A research team from the University of Birmingham has employed a ground-based telescope to observe an exoplanet called ‘Kepler-16b.’
What is Kepler-16b?
Kepler-16b is an exoplanet that, up until now, has only been detected utilising the Kepler space telescope.
The planet orbits around two stars, with the two orbits also orbiting one another, forming a binary star system. Kepler-16b is located approximately 245 light years from Earth and would have two sunsets if you could stand on its surface.
Dr Alexandre Santerne, from the University of Marseille, and a collaborator on the research said: “Kepler-16b was first discovered 10 years ago by NASA’s Kepler satellite using the transit method. This system was the most unexpected discovery made by Kepler. We chose to turn our telescope and recover Kepler-16 to demonstrate the validity of our radial-velocity methods.”
How did scientists detect this with the ground-based telescope?
The ground-based telescope—which is approximately 193cm— utilised in this new observation is based at the Observatoire de Haute-Provence, in France.
Researchers were able to detect the planet by employing the radial velocity method, which means that astronomers observed a change in the velocity of a star as a planet orbits around it.

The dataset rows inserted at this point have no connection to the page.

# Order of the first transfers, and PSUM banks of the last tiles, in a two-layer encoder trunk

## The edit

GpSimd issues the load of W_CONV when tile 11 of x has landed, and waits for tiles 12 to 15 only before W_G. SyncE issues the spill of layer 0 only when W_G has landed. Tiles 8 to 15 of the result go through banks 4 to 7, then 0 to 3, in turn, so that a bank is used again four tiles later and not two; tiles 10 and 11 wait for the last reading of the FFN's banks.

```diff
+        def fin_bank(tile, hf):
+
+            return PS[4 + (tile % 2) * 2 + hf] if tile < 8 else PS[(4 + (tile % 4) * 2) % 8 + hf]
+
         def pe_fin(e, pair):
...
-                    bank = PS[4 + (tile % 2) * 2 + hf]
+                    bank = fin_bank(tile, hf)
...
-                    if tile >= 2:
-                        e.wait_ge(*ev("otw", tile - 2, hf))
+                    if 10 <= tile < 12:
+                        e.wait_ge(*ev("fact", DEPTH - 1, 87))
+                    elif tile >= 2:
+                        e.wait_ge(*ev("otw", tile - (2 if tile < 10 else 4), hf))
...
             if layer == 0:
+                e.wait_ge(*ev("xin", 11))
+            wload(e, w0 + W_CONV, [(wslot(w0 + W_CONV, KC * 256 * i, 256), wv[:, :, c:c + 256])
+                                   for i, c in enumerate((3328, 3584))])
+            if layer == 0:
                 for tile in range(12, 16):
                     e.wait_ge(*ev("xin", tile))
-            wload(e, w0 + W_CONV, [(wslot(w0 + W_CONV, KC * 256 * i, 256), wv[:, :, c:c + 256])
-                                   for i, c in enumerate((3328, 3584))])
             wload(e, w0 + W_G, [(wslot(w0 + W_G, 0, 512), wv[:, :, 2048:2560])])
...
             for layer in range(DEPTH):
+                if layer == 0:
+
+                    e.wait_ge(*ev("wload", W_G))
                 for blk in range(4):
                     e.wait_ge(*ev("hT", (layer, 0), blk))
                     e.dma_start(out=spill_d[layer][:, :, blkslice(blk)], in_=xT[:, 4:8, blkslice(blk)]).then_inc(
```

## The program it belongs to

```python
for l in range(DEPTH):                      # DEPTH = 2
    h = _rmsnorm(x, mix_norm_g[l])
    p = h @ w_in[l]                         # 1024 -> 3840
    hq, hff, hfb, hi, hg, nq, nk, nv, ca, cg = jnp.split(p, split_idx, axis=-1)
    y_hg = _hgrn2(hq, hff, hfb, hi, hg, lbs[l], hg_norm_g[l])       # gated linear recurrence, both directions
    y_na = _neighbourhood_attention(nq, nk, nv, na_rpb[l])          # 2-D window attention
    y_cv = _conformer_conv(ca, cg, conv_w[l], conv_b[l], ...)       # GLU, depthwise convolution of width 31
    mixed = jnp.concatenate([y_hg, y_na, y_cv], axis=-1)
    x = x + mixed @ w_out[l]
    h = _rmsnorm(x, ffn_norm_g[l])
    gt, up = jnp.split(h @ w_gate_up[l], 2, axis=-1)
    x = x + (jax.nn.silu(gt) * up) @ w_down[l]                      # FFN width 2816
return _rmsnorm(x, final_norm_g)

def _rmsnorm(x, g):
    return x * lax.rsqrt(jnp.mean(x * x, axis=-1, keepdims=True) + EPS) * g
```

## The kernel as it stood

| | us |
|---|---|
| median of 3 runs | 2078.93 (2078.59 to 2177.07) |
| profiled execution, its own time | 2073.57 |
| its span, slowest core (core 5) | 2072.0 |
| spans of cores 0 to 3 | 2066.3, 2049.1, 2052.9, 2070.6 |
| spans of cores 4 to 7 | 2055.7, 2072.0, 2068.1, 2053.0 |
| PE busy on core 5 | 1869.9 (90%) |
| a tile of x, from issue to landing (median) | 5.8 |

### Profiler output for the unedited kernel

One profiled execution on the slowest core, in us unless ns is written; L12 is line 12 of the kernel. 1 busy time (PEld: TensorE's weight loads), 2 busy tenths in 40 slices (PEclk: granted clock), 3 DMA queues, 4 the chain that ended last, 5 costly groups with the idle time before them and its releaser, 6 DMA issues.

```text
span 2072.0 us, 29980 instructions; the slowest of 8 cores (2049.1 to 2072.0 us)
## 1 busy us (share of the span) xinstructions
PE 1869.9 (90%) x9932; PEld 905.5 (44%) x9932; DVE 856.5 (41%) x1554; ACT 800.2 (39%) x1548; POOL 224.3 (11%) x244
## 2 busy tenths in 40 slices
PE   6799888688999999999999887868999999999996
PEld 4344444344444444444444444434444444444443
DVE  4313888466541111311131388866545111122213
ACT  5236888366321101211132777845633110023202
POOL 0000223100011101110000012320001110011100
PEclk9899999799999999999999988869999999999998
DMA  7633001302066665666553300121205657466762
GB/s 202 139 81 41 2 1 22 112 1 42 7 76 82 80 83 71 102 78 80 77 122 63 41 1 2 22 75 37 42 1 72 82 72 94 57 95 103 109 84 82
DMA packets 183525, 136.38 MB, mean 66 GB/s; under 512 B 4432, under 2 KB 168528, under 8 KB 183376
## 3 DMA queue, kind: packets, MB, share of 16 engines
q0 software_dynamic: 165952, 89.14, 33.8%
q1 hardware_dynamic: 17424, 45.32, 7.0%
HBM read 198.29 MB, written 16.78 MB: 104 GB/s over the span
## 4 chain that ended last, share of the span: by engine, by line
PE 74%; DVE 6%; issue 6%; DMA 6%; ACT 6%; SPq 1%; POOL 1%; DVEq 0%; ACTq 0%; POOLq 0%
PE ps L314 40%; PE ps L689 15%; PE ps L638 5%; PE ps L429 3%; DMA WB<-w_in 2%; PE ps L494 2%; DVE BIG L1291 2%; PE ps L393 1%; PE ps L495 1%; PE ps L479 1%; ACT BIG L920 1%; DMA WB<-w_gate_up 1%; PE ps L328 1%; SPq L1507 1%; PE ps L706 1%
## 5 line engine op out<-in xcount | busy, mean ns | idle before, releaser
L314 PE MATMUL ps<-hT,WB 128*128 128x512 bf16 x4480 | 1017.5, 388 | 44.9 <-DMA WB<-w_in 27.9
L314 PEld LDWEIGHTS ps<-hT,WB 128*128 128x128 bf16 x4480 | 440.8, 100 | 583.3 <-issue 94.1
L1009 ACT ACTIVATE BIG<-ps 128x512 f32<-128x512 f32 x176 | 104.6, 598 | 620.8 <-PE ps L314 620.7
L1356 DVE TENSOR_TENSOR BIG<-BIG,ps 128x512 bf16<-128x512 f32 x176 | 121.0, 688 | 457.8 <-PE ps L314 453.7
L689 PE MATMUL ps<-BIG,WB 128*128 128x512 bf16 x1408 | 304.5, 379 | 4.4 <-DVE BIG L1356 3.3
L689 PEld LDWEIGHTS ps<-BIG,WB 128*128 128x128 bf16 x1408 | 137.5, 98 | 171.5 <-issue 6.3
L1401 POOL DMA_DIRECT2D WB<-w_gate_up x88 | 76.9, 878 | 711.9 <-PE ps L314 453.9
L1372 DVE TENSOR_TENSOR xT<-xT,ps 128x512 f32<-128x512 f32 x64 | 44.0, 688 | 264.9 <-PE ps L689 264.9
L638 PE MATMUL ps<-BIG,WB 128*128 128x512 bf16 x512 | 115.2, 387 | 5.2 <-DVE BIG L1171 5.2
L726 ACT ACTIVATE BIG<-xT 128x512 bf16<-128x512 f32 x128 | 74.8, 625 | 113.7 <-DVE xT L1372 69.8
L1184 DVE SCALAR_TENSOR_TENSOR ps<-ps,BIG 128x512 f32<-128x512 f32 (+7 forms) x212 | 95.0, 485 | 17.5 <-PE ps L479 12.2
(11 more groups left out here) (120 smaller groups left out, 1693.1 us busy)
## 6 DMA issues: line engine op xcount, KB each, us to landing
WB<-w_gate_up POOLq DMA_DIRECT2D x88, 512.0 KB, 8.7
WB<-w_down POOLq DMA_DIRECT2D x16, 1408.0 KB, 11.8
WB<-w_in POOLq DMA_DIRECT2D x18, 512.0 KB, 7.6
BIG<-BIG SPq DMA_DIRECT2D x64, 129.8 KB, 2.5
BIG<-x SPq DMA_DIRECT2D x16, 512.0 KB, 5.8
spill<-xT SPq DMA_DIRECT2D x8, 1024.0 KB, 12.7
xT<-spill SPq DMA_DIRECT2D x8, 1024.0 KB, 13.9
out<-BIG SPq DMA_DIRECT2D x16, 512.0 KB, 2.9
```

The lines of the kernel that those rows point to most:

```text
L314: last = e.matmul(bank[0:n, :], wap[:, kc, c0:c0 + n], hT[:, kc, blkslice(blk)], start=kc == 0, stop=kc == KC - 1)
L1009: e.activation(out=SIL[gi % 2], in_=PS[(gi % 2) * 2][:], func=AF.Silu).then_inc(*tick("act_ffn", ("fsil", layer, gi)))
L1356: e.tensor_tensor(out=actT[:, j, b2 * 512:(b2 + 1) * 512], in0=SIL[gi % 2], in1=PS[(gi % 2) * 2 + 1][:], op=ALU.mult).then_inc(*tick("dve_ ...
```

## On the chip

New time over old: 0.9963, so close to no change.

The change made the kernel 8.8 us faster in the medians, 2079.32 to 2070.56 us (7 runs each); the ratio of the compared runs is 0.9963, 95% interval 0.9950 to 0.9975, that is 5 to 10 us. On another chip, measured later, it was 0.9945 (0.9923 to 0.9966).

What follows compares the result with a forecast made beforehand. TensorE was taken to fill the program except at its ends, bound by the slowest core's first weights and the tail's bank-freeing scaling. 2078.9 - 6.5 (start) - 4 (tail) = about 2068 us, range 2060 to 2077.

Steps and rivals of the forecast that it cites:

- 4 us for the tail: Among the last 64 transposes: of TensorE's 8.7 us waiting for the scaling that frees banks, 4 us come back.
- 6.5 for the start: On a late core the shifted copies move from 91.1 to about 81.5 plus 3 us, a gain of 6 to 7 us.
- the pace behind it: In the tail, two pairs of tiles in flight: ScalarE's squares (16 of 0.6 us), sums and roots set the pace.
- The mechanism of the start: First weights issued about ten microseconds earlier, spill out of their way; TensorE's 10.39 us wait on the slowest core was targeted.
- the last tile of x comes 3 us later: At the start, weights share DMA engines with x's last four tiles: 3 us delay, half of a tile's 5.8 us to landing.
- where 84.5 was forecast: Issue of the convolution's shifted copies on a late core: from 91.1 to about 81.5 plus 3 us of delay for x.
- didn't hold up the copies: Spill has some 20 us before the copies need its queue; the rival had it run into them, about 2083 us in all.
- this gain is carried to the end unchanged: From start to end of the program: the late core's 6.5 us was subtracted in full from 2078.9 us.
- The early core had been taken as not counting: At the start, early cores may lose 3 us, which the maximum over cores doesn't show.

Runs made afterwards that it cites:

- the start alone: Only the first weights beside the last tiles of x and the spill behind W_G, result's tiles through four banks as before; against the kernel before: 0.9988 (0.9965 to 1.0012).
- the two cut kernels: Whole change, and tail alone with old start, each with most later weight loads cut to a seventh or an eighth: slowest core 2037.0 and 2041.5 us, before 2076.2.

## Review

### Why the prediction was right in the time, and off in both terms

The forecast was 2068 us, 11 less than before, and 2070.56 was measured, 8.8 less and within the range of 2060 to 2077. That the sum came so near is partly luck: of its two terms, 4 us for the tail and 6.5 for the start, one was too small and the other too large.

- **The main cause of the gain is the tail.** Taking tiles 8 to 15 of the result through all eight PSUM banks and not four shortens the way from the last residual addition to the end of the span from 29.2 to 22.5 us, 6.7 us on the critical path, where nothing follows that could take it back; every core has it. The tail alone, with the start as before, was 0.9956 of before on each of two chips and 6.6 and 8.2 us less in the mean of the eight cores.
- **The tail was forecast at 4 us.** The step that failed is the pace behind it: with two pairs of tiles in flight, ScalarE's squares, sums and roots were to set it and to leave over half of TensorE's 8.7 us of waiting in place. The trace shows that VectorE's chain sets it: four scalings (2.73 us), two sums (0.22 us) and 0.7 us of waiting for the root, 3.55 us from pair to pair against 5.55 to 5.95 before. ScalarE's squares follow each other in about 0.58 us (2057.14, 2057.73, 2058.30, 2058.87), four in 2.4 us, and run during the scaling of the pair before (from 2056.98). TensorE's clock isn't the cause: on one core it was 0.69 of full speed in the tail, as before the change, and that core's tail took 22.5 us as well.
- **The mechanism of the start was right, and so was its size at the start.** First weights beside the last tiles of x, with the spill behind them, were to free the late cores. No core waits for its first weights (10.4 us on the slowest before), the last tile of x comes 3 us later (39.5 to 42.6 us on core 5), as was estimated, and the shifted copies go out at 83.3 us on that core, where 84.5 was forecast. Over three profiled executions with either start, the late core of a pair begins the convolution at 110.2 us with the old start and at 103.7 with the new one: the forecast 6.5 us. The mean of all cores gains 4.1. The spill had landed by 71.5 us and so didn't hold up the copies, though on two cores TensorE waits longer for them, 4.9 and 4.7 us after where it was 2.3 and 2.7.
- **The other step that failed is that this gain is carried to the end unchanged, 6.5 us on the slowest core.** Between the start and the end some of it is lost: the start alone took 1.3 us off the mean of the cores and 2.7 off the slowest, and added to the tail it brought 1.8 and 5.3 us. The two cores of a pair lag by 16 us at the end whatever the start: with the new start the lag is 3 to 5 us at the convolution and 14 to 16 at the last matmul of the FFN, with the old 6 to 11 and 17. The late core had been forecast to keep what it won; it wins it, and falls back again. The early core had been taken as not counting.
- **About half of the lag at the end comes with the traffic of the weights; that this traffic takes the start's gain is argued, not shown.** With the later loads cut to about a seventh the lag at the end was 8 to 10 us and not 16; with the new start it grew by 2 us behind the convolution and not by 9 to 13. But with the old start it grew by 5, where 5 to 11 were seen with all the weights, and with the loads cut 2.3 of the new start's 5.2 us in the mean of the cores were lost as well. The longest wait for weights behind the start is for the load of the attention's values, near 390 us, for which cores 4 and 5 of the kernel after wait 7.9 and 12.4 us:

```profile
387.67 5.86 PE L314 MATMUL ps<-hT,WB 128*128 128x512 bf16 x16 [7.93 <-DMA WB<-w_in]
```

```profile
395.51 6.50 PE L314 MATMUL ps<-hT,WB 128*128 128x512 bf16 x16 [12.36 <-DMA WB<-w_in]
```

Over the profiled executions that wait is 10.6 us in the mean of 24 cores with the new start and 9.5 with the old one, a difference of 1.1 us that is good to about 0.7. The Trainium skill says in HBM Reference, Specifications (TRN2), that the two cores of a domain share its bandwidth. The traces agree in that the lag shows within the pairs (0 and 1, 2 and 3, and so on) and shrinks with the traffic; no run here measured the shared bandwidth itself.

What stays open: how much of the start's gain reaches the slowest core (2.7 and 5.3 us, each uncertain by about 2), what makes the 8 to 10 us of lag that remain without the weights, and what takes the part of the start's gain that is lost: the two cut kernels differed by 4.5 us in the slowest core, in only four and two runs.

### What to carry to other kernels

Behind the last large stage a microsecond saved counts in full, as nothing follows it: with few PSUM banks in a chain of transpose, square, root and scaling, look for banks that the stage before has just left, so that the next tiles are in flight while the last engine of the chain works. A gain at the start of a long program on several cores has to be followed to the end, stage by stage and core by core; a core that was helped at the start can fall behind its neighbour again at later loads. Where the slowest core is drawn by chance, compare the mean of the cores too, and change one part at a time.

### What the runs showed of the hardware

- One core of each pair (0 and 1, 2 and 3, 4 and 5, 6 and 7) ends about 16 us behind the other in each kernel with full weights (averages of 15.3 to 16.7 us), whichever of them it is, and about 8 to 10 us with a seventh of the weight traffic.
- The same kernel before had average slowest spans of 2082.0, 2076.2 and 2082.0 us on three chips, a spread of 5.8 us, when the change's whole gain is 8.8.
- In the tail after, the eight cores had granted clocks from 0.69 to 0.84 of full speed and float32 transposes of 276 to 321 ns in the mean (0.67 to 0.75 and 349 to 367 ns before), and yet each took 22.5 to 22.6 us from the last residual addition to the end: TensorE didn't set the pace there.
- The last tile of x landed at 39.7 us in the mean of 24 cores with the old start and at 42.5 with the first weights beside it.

The detection of Kepler-16b using the ground-based telescope and the radial velocity method is considered a significant development in the scientific community. This is because it represents an important demonstration that it is possible to detect circumbinary planets using more traditional methods, at greater efficiency and lower cost than by using spacecrafts.
Additionally, researchers consider the radial velocity method as the most beneficial due to the additional factors that this method allows scientists to observe such as, the opportunity to detect additional planets in a system, and the ability to measure the mass of a planet.
What do scientists intend to do with this discovery?
Having demonstrated the successful method in observing Kepler-16b, researchers plan to search for previously unknown circumbinary planets, with the ground-based telescope, and help answer questions about how planets are formed.
Typically, planet formation is thought to take place within a protoplanetary disc, which is a mass of dust and gas which surrounds a young star. However, this process may not be possible within a circumbinary system.
Professor Amaury Triaud, from the University of Birmingham, who led the team, explained: “Using this standard explanation it is difficult to understand how circumbinary planets can exist. That’s because the presence of two stars interferes with the protoplanetary disc, and this prevents dust from agglomerating into planets, a process called accretion.
“The planet may have formed far from the two stars, where their influence is weaker, and then moved inwards in a process called disc-driven migration – or, alternatively, we may find we need to revise our understanding of the process of planetary accretion.”
Dr David Martin, from the Ohio State University (USA), and contributed to the discovery, noted “Circumbinary planets provide one of the clearest clues that disc-driven migration is a viable process, and that it happens regularly.”
Dr Isabelle Boisse, from the University of Marseille, and the scientist in charge of the SOPHIE telescope that was utilised to collect the data, concluded: “Our discovery shows how ground-based telescopes remain entirely relevant to modern exoplanet research and can be used for exciting new projects. Having shown we can detect Kepler-16b, we will now analyse data taken on many other binary star systems, and search for new circumbinary planets.”